CytoDyn Completes Enrollment in Phase 2 Metastatic Colorectal Cancer Trial
Event summary
- CytoDyn has completed enrollment in its Phase 2 CLOVER study for metastatic colorectal cancer (mCRC), with 60 patients across 7 U.S. clinical sites.
- The trial evaluates leronlimab in combination with TAS-102 and bevacizumab in CCR5-positive, microsatellite stable (MSS) mCRC patients.
- Primary endpoint is objective response rate (ORR) per RECIST v1.1 criteria, with secondary endpoints including safety, duration of response, and overall survival.

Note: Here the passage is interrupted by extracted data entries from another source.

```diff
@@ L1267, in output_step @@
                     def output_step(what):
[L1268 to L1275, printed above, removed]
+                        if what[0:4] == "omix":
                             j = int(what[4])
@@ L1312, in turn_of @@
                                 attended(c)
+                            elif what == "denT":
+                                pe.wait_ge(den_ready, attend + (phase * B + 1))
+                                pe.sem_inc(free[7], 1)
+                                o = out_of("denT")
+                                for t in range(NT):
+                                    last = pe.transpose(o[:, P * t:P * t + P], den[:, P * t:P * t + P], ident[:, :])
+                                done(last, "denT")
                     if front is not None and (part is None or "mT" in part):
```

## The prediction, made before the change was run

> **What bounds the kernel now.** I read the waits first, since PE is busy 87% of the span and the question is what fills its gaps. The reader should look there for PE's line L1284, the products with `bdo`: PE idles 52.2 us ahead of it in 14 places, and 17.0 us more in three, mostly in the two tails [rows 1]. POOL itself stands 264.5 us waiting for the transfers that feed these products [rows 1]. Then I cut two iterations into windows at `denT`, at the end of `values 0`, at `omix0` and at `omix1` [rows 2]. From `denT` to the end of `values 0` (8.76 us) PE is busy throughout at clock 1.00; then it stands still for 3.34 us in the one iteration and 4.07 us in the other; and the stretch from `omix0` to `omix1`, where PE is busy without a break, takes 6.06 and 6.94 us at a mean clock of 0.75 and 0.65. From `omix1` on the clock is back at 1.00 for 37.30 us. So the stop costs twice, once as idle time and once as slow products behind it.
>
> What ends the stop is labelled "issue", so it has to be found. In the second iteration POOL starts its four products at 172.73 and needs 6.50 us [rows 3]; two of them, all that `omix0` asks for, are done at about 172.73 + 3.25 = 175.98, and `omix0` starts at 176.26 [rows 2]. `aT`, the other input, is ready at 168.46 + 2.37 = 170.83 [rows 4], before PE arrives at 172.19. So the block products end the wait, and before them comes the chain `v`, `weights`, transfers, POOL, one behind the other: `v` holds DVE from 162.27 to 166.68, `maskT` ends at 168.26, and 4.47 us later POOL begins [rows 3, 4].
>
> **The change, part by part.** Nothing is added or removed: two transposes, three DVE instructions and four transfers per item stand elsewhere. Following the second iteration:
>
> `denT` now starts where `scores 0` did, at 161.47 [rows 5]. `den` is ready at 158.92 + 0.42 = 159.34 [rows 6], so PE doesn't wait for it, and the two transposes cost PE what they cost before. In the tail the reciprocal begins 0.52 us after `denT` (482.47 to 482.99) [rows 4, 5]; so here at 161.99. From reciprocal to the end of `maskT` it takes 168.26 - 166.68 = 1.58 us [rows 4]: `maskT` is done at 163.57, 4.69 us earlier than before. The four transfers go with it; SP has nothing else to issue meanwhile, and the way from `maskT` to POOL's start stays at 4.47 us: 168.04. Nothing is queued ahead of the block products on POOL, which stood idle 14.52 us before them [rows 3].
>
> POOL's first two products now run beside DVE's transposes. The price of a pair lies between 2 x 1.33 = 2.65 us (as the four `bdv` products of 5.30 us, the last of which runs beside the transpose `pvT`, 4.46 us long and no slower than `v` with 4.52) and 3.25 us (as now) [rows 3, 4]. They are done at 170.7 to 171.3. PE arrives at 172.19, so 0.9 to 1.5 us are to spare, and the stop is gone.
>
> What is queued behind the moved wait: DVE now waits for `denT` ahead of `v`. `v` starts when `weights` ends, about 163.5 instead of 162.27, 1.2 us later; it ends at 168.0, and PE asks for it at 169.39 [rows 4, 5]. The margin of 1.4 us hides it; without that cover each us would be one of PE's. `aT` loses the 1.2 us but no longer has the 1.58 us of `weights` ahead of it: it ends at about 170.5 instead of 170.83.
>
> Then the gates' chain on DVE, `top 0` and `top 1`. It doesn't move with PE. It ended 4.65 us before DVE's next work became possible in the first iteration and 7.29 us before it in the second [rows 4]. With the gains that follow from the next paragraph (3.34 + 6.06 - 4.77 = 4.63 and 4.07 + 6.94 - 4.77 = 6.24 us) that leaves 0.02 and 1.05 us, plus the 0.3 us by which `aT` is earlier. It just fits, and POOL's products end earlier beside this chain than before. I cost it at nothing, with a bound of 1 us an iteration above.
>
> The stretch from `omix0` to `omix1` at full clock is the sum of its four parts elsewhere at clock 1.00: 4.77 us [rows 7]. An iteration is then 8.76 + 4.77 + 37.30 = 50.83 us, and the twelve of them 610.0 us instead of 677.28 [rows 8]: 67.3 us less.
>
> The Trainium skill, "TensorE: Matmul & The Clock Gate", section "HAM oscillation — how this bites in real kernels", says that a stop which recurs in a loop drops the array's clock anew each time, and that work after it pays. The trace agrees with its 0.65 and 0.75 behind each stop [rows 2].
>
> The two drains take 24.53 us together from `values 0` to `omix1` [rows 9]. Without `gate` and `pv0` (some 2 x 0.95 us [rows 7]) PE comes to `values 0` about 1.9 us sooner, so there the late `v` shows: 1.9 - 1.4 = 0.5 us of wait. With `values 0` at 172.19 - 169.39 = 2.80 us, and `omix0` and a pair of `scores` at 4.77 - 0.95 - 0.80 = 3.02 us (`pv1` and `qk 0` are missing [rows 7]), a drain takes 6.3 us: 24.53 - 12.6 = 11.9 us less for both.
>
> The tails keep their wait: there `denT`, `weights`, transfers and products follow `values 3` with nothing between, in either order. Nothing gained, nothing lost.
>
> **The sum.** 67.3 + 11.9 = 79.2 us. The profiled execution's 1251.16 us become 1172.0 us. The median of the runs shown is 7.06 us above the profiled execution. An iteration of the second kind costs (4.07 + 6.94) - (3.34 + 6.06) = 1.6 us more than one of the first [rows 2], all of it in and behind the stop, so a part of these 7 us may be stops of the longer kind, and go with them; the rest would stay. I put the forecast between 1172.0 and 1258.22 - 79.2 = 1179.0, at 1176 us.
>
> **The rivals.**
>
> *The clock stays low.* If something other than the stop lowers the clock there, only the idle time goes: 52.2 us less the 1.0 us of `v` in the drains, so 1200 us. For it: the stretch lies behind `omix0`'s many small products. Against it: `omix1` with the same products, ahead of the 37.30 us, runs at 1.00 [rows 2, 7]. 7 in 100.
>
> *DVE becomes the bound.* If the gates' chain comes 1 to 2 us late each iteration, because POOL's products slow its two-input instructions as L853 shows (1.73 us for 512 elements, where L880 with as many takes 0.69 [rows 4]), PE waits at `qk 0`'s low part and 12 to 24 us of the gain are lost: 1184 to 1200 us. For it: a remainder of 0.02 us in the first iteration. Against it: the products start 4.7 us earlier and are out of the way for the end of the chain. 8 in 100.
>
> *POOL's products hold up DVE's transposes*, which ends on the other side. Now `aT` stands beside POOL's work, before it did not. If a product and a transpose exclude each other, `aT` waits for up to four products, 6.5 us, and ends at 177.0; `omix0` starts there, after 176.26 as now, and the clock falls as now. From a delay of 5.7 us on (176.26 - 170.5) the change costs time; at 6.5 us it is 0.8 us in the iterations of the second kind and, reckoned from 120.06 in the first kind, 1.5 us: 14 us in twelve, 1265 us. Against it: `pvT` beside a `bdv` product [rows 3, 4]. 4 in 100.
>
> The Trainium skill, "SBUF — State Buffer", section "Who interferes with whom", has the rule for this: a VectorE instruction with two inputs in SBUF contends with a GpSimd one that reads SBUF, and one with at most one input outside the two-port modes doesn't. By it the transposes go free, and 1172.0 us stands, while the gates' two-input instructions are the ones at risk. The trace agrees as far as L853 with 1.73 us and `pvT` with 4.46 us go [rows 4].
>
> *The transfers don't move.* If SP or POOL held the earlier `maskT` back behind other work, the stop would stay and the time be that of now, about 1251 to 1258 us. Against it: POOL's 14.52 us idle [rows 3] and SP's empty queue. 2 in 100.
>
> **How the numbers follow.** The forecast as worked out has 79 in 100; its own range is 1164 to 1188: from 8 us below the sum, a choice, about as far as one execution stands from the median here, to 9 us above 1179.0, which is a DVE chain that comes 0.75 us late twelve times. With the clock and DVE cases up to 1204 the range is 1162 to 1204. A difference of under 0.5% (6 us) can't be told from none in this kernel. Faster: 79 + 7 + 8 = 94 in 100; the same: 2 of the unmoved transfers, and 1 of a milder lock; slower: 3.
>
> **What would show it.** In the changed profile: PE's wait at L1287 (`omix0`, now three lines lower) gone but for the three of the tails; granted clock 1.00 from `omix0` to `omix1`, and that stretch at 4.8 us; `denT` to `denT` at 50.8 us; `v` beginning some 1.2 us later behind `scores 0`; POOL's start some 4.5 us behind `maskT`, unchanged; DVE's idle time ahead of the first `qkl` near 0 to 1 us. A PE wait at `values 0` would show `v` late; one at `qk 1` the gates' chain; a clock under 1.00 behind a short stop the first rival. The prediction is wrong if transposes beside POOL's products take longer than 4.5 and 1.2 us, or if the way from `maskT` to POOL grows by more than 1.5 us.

- Preliminary data from ongoing Phase 2 mCRC program showed early signals of clinical and biomarker activity, including reductions in circulating tumor DNA.
The big picture
CytoDyn's completion of enrollment in this Phase 2 trial represents a critical step in validating CCR5 inhibition as a therapeutic strategy in mCRC. The study's focus on MSS patients—a particularly challenging subset with high unmet need—positions leronlimab to potentially carve out a niche in an oncology market increasingly dominated by immunotherapy combinations. Success here could bolster CytoDyn's pipeline valuation, though the company will need to demonstrate clear clinical benefits to compete with established and emerging treatments.
What we're watching
- Clinical Efficacy
- Whether leronlimab's combination therapy can demonstrate meaningful improvement in ORR and overall survival in this refractory patient population.
- Regulatory Pathway
- How topline data from this Phase 2 study may inform CytoDyn's strategy for potential future registrational trials or regulatory discussions.
- Competitive Positioning
- The pace at which CytoDyn can differentiate leronlimab in the crowded mCRC treatment landscape, particularly for MSS patients with limited options.